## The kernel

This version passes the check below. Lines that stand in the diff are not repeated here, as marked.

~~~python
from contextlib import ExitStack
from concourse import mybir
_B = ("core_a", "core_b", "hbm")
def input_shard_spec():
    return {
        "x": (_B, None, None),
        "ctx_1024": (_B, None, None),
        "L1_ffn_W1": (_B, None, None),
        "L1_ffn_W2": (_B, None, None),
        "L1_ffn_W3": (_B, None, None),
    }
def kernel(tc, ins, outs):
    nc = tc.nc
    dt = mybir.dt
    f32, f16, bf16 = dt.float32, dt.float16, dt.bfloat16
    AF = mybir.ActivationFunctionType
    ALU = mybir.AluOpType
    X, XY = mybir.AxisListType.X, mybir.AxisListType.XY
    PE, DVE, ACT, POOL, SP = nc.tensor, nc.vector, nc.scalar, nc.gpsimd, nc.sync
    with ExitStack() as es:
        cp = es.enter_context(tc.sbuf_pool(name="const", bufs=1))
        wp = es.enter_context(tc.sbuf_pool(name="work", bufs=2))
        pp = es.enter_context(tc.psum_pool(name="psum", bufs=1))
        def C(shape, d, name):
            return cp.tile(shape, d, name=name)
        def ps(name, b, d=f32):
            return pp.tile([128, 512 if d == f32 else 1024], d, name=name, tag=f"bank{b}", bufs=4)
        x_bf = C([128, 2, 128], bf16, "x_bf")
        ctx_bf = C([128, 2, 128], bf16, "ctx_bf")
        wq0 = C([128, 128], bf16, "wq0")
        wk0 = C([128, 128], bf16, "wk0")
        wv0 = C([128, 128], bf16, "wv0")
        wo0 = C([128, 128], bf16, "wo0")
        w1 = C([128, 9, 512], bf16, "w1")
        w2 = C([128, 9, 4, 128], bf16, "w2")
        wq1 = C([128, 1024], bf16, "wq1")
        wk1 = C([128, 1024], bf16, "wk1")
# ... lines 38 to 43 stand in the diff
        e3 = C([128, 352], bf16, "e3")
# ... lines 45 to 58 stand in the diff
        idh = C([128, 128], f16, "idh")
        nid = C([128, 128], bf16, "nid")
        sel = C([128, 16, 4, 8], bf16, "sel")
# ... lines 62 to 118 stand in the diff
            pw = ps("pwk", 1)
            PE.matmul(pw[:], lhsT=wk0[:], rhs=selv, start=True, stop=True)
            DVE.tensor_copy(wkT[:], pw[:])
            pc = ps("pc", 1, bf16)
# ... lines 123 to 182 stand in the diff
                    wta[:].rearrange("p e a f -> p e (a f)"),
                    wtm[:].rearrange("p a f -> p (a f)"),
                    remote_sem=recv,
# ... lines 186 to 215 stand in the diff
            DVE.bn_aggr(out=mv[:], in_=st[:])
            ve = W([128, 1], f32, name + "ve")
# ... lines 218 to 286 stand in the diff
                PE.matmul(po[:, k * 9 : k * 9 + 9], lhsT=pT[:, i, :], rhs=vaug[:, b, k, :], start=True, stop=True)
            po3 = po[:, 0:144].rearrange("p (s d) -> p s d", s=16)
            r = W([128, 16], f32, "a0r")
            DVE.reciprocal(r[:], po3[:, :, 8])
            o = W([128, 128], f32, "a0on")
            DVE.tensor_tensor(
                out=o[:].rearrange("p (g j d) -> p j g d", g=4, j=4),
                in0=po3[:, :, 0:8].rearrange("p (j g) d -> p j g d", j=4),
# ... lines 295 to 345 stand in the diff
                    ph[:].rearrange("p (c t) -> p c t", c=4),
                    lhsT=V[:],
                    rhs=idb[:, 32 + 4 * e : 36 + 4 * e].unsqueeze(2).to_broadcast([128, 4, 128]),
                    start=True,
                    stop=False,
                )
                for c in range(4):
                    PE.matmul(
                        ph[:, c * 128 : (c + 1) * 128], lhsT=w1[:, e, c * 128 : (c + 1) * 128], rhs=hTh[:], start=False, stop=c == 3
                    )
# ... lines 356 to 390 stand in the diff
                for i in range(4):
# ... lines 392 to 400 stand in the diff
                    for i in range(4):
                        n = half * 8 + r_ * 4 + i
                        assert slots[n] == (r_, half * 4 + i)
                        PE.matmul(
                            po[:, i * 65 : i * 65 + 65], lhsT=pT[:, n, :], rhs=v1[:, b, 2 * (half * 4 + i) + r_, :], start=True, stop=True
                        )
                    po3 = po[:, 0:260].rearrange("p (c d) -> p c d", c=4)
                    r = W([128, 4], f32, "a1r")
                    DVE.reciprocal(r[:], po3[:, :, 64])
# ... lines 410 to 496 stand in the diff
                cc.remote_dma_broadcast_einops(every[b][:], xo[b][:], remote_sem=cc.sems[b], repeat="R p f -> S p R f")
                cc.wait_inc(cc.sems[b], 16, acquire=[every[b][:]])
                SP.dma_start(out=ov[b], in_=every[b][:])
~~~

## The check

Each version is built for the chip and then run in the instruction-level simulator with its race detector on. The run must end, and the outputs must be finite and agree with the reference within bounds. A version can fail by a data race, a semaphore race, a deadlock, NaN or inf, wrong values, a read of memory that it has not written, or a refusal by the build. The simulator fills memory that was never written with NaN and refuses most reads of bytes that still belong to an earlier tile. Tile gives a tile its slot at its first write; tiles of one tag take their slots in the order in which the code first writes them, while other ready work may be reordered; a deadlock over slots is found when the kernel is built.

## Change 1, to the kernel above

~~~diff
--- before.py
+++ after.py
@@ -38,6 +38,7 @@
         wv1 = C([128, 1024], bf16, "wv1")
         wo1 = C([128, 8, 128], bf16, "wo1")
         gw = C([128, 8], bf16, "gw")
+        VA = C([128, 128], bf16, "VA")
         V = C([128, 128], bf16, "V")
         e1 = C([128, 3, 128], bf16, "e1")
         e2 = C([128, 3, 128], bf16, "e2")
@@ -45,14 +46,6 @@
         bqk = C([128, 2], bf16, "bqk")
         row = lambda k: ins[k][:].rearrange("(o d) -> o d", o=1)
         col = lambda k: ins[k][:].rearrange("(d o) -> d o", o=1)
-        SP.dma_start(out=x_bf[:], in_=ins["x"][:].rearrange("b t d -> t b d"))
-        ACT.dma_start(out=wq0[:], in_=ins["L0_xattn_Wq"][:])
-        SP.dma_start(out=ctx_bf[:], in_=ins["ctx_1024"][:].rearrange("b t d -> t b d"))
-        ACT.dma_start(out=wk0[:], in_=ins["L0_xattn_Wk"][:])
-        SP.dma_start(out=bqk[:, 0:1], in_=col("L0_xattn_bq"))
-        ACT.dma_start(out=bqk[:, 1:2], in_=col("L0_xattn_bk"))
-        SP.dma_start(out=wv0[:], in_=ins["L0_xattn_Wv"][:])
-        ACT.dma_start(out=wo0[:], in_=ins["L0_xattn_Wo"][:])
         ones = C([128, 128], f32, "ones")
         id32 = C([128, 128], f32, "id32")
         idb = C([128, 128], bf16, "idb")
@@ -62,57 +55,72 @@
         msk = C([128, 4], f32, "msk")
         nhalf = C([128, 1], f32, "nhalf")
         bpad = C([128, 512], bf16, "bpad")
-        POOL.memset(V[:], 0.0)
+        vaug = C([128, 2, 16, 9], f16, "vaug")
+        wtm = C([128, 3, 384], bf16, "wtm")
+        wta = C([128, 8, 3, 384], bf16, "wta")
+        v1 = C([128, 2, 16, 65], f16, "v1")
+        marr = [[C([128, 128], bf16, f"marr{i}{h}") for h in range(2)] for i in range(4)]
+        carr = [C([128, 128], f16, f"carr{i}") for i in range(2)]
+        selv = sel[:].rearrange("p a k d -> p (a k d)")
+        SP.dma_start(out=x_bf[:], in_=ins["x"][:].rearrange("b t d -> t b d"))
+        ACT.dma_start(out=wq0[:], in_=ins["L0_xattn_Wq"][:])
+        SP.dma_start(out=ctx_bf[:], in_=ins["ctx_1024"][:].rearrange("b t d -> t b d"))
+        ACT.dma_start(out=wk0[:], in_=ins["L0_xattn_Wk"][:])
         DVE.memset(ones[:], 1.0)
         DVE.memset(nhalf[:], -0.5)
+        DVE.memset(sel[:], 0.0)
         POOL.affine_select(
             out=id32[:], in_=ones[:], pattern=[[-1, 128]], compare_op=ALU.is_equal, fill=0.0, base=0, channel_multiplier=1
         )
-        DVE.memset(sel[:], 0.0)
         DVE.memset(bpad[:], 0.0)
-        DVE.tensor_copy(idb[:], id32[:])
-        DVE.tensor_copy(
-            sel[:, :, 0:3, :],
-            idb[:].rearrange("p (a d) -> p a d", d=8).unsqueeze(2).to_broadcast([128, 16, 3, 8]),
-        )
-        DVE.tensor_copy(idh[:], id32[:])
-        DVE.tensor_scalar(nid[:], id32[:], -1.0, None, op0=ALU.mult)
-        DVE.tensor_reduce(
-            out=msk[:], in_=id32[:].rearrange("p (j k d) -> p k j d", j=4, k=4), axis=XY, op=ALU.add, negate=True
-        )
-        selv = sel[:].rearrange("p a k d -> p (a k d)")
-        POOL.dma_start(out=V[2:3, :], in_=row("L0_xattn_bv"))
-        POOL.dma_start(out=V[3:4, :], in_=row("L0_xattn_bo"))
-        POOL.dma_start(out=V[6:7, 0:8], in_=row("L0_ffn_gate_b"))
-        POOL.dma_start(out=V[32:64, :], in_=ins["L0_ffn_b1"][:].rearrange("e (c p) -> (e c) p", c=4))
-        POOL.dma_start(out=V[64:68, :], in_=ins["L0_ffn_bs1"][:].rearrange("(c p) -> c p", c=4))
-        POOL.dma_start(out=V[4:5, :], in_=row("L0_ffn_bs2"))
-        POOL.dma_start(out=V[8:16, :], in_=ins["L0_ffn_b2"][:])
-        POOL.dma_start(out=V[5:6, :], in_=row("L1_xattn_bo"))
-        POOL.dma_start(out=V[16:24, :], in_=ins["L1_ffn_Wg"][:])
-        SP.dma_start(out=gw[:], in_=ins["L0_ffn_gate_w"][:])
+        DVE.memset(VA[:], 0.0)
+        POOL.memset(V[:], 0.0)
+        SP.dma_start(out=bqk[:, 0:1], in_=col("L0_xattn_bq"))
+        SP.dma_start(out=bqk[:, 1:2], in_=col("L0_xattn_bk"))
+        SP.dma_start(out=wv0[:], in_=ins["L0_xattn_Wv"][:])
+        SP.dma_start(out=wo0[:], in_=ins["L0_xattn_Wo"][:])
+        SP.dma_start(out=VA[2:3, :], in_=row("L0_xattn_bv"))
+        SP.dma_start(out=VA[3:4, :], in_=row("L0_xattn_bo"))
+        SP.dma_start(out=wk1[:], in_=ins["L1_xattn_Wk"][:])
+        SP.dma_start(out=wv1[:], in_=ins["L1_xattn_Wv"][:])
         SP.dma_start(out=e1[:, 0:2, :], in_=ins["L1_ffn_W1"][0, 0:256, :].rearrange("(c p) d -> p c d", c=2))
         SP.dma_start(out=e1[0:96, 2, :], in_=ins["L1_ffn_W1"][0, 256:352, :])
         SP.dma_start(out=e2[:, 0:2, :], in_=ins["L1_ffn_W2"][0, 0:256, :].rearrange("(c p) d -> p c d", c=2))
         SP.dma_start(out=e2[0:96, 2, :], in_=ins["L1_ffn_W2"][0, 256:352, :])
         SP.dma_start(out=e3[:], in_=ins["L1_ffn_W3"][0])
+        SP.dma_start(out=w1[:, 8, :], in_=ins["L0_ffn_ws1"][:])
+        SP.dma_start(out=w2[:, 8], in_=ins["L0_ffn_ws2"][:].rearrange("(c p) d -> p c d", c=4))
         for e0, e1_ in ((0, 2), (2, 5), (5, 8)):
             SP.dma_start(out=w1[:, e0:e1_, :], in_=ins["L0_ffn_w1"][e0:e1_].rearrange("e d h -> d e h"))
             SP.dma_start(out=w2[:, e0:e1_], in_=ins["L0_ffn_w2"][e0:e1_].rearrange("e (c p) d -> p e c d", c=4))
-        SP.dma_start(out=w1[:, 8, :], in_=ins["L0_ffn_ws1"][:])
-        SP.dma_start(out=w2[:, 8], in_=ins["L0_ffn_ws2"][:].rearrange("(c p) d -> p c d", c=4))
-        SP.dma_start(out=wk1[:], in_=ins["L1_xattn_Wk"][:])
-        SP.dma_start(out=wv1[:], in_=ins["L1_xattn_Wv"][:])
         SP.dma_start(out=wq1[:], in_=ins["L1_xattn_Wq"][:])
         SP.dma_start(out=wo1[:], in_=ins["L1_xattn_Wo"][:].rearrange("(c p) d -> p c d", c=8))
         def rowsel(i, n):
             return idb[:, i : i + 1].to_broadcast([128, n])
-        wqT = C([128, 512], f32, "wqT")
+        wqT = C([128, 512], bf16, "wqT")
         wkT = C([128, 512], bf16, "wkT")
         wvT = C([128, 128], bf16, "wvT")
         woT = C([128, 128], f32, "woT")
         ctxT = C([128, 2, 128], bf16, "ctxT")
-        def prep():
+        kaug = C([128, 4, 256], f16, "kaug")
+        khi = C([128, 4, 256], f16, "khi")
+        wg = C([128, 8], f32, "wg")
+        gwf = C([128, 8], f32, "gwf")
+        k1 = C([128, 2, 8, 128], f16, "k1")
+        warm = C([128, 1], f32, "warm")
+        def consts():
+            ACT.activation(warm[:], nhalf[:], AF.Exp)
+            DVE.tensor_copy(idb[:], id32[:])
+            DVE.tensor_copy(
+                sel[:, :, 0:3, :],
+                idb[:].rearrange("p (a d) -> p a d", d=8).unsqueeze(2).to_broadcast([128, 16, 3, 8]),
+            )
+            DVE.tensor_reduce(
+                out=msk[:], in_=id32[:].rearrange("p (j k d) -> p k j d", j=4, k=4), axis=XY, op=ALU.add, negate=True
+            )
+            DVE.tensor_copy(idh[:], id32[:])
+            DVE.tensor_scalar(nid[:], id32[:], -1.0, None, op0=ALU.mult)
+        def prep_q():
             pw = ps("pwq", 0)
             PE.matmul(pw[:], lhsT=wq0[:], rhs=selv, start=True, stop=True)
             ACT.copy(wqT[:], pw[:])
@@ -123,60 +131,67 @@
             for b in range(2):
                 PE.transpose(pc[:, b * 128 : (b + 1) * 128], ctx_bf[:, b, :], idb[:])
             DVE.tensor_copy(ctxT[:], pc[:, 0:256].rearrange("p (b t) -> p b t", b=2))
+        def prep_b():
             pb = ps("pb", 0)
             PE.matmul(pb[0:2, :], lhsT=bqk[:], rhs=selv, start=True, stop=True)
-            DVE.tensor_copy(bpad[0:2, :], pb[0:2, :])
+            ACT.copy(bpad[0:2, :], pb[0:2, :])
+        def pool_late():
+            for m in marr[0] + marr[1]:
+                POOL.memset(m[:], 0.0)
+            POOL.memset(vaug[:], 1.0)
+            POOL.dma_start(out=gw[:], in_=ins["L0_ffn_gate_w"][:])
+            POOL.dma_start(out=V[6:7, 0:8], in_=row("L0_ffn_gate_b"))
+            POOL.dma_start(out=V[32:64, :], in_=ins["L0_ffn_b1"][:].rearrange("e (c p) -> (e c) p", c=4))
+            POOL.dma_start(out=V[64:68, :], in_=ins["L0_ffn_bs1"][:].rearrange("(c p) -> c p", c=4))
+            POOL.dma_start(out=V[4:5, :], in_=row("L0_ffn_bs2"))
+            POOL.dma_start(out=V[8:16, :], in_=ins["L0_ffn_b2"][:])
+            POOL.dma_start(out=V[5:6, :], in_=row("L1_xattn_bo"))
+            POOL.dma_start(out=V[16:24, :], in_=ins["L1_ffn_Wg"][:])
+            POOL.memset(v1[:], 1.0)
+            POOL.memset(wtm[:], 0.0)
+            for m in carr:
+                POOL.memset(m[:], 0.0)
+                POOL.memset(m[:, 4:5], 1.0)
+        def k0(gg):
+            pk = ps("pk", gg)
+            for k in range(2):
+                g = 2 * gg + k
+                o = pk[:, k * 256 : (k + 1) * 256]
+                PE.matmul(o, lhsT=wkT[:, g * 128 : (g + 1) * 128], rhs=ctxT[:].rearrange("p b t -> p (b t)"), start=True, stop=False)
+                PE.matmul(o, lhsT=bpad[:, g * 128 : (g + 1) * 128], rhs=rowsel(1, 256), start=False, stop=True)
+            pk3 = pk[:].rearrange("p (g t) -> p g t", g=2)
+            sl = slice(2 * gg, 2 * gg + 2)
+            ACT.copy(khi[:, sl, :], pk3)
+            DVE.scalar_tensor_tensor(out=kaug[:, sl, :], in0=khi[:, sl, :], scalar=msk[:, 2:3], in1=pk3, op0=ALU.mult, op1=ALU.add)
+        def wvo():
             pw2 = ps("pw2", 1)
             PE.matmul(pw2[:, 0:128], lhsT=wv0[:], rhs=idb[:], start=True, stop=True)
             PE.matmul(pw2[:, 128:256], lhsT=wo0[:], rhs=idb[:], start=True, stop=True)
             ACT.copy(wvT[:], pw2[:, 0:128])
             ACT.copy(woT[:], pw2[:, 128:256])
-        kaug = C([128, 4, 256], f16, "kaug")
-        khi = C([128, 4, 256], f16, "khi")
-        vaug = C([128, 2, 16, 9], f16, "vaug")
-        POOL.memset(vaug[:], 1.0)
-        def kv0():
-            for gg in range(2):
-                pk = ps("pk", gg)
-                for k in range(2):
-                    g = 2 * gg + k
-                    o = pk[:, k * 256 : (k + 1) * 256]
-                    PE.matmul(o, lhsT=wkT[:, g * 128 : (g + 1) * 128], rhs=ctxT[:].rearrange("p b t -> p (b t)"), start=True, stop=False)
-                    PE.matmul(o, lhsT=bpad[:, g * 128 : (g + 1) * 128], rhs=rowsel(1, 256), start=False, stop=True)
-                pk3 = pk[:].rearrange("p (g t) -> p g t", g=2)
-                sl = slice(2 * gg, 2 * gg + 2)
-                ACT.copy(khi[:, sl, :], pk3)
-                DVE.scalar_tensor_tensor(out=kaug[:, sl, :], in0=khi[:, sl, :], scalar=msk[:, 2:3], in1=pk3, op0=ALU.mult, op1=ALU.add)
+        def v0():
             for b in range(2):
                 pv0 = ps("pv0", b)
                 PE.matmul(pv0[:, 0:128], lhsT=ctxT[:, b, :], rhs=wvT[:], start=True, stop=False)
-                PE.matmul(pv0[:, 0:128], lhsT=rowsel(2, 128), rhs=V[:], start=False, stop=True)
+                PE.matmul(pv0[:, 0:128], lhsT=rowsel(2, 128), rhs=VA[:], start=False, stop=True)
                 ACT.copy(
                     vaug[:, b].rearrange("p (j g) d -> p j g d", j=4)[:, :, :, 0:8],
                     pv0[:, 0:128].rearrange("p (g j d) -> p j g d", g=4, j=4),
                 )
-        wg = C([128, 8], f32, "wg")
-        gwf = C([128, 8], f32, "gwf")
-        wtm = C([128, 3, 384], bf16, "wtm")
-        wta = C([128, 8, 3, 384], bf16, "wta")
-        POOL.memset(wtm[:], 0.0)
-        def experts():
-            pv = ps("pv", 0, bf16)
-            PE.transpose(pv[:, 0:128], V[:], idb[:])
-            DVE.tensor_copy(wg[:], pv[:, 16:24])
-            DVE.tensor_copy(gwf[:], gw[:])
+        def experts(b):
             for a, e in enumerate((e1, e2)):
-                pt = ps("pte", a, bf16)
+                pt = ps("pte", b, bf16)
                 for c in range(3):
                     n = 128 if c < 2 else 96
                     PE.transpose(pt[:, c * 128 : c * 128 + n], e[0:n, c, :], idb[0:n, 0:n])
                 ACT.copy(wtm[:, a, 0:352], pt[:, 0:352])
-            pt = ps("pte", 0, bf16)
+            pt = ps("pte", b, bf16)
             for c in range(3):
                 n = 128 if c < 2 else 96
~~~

========

Assignment >>
If a line in the entries holds the string "every", copy it.

Task output >>
                cc.remote_dma_broadcast_einops(every[b][:], xo[b][:], remote_sem=cc.sems[b], repeat="R p f -> S p R f")
                cc.wait_inc(cc.sems[b], 16, acquire=[every[b][:]])
                SP.dma_start(out=ov[b], in_=every[b][:])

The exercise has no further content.